New research shows need for urgent ‘stronger safety net’ to stop Scots falling into ‘deep poverty’

New research shows need for urgent ‘stronger safety net’ to stop Scots falling into ‘deep poverty’

Charities urge that the Scottish Child Payment and the Scottish Welfare Fund are maximised to tackle child poverty and destitution

The Scottish Government must take further action to help provide a much stronger safety net for families if it is to meet its own child poverty targets and reduce ‘deep poverty,’ recommends a new report.

The Tackling Child Poverty and Destitution report, written by IPPR (Institute of Public Policy Research) Scotland on behalf of the Trussell Trust and Save the Children, considers whether two of Scotland’s boldest welfare policies are doing enough for families and what more can be done to maximise their potential.

The findings stress that The Scottish Child Payment and Scottish Welfare Fund make a tangible difference to those struggling on a low income and putting money into people’s pockets is the most effective solution. Yet the evidence is clear that the Scottish Government is currently not on track to meet its own statutory child poverty targets. Recent statistics suggest that around 26 per cent of children, around 260,000, were living in poverty in 2019/20. The Child Poverty (Scotland) Act 2017 requires Scottish ministers to ensure less than 18 per cent of children are living in poverty by 2023/24 and less than 10 per cent of children are living in poverty by 2030.

Both policies must do more to meet growing needs and the deepening cost of living crisis.

The findings show that the introduction of the Scottish Child Payment is a ‘gamechanger’ in getting money directly to families in need.  One parent said: “It alleviates that pressure, that I won’t be counting down every last penny.”  But without further action, the Scottish Child Payment simply doesn’t go far enough, by itself, to meet the Scottish Government’s target to reduce child poverty.

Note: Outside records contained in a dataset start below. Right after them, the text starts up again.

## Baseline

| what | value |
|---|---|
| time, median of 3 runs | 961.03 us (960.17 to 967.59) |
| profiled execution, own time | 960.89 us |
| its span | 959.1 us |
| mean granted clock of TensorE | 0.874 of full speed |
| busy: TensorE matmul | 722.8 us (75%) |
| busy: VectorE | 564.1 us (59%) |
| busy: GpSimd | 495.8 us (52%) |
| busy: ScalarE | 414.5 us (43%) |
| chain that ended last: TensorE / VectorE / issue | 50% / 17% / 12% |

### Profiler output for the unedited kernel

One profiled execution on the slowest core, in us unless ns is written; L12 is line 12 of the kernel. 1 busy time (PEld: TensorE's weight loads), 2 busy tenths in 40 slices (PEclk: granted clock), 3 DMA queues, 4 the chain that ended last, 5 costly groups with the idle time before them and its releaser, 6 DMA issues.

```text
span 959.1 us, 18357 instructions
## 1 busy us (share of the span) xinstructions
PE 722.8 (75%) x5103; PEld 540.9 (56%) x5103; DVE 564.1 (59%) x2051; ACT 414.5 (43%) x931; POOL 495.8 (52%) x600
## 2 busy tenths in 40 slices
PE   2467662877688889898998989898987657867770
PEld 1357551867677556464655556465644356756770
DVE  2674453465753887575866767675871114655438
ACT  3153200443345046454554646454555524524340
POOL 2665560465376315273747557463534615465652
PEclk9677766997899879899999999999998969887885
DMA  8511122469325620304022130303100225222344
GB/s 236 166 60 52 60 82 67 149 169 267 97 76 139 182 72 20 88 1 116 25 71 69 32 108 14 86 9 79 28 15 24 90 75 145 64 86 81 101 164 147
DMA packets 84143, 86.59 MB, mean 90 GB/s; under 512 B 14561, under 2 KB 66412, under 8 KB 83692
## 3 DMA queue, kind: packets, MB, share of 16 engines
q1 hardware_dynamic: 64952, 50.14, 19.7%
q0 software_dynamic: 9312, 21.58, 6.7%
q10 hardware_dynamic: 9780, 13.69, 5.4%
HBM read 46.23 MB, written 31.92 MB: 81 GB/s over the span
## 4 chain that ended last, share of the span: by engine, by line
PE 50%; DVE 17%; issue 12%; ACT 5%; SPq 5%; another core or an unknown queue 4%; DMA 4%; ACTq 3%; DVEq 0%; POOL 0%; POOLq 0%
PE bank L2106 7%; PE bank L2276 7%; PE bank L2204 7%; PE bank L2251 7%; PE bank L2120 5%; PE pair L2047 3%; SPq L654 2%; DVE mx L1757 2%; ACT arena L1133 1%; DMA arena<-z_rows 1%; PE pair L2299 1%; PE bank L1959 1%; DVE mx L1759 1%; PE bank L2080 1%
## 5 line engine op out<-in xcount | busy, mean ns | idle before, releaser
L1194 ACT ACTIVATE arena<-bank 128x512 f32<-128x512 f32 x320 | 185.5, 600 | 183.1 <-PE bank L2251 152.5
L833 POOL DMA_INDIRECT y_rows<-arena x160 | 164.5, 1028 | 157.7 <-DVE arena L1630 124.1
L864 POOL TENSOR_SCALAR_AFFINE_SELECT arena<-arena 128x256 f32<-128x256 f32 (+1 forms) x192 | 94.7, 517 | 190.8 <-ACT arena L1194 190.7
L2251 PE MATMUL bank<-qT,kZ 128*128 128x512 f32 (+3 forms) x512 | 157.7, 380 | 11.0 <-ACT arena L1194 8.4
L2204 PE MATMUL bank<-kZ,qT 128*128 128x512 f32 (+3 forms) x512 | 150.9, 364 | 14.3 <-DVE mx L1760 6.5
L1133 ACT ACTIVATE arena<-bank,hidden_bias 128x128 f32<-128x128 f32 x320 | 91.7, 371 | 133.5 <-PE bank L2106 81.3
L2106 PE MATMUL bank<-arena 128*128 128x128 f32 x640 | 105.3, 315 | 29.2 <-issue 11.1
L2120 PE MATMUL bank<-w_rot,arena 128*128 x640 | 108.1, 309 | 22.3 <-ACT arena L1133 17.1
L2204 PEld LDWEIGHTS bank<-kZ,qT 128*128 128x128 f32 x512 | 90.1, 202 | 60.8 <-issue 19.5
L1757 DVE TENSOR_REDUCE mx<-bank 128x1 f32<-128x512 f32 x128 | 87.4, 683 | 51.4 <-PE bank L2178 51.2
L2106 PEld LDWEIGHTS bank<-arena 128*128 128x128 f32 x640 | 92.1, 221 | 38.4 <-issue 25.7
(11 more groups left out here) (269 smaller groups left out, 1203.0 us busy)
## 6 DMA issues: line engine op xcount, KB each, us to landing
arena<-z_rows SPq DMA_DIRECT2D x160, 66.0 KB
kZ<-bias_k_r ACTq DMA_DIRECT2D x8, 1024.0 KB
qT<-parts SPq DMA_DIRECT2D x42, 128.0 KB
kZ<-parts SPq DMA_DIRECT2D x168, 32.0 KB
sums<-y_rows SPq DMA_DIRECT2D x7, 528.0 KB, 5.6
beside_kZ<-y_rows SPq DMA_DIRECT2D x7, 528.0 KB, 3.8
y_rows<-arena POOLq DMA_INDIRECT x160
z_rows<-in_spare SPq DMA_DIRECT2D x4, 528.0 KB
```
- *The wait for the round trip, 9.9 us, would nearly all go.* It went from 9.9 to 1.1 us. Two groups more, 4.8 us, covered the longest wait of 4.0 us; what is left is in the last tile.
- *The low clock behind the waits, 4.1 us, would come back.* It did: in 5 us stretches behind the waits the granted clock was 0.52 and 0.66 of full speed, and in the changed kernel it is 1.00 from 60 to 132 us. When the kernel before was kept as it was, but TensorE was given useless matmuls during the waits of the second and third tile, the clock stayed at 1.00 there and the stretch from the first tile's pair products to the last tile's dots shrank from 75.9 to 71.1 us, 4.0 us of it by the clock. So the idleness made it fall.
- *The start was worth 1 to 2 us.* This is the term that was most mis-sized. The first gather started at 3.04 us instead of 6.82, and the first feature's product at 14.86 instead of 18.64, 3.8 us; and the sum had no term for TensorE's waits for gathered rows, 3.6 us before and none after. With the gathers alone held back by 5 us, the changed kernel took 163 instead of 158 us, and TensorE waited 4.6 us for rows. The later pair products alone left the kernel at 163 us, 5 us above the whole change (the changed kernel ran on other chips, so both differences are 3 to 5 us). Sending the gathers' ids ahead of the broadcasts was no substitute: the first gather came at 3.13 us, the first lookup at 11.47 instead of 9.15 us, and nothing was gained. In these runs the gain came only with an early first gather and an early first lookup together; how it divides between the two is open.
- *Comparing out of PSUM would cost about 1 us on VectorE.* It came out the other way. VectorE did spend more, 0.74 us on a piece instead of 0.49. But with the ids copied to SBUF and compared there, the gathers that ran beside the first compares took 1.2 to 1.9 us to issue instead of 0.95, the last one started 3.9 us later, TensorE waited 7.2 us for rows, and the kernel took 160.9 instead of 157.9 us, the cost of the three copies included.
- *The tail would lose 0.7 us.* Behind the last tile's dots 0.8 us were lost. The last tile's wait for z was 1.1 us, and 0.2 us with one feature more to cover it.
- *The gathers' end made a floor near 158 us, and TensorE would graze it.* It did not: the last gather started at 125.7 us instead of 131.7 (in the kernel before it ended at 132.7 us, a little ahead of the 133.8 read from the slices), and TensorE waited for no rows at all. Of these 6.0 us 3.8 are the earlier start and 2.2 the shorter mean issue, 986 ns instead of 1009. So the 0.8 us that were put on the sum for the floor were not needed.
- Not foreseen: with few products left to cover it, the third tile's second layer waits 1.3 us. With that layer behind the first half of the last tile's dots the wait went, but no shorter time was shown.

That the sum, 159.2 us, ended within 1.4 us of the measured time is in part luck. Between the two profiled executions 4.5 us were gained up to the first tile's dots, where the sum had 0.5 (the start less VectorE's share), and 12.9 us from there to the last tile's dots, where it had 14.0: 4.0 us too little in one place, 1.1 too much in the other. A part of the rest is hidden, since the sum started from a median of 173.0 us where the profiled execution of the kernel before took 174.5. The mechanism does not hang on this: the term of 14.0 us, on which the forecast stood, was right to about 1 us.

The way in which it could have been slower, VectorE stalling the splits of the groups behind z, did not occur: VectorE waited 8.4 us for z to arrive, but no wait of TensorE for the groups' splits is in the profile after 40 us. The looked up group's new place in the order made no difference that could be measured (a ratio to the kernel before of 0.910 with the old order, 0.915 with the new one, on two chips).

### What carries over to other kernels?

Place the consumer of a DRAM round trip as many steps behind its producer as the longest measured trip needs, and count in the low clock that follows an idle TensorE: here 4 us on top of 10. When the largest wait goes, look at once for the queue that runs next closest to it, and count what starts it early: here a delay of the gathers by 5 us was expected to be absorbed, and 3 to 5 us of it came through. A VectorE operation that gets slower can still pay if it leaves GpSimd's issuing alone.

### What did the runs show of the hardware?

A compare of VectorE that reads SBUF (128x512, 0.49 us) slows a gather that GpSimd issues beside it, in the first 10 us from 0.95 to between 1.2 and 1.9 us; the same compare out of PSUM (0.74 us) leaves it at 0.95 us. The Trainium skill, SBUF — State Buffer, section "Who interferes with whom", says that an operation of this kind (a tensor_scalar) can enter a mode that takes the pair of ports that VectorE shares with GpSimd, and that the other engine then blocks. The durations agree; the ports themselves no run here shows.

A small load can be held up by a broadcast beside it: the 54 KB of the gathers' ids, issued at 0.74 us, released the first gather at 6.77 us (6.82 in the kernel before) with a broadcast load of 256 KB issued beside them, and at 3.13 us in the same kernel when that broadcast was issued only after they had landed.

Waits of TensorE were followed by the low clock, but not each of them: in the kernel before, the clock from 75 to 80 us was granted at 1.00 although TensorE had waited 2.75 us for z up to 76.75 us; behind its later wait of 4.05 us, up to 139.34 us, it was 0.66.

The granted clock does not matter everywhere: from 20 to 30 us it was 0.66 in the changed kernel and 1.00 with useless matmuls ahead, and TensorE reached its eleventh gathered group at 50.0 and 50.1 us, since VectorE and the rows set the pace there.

The charities are calling for ambitious action to double the payment to £40 to boost stretched incomes and increase uptake of the payment to coincide with full roll out in 2022.

The Scottish Welfare Fund is also a real lifeline to families, as one parent described: “[It] helped me get through…Sometimes I need that extra help through Crisis Grants – halfway through month, times are tight – after bills, it’s just food and [pre-payment] meters.” In the face of the worst cost of living crisis in decades, it is a vital policy tool that can support families struggling with escalating financial pressure – but it could do more to prevent hardship and destitution.

The group is calling for an urgent review of crisis support offered through the Scottish Welfare Fund, and the value of the fund to be increased to meet higher levels of need.

This month sees the publication of the Scottish Government’s Tackling Child Poverty Delivery Plan – an opportunity to take bold steps to ensure every family has enough money to provide for their family, and help counteract the mounting cost of living crisis, set to cause escalating pressure for those families already making impossible decisions

Claire Telfer, Save the Children’s head of Scotland said: “Families on the lowest incomes are already making impossible decisions to meet their basic needs. Families face even stronger headwinds in the months ahead as the cost of living spirals. As it currently stands, there is a real risk that more and more parents and children’s basic needs won’t be met.”

Polly Jones, head of Scotland at the Trussell Trust said: “The cost of living crisis means that families in Scotland on the very lowest incomes will continue to be hit the hardest over the coming months, and beyond. Everyone should be able to afford the essentials in life – but food banks in our network see far too many people facing impossible decisions, like whether to put food on the table or heat their homes. This isn’t right.

Rachel Statham, Associate Director at IPPR Scotland commented further: “Urgent work is needed to meet Scotland’s interim child poverty targets, and now rising food and fuel prices are putting additional strain on families’ finances. The Scottish government must act quickly to protect people from the coming storm and get back on track to drastically reduce child poverty by 2030.”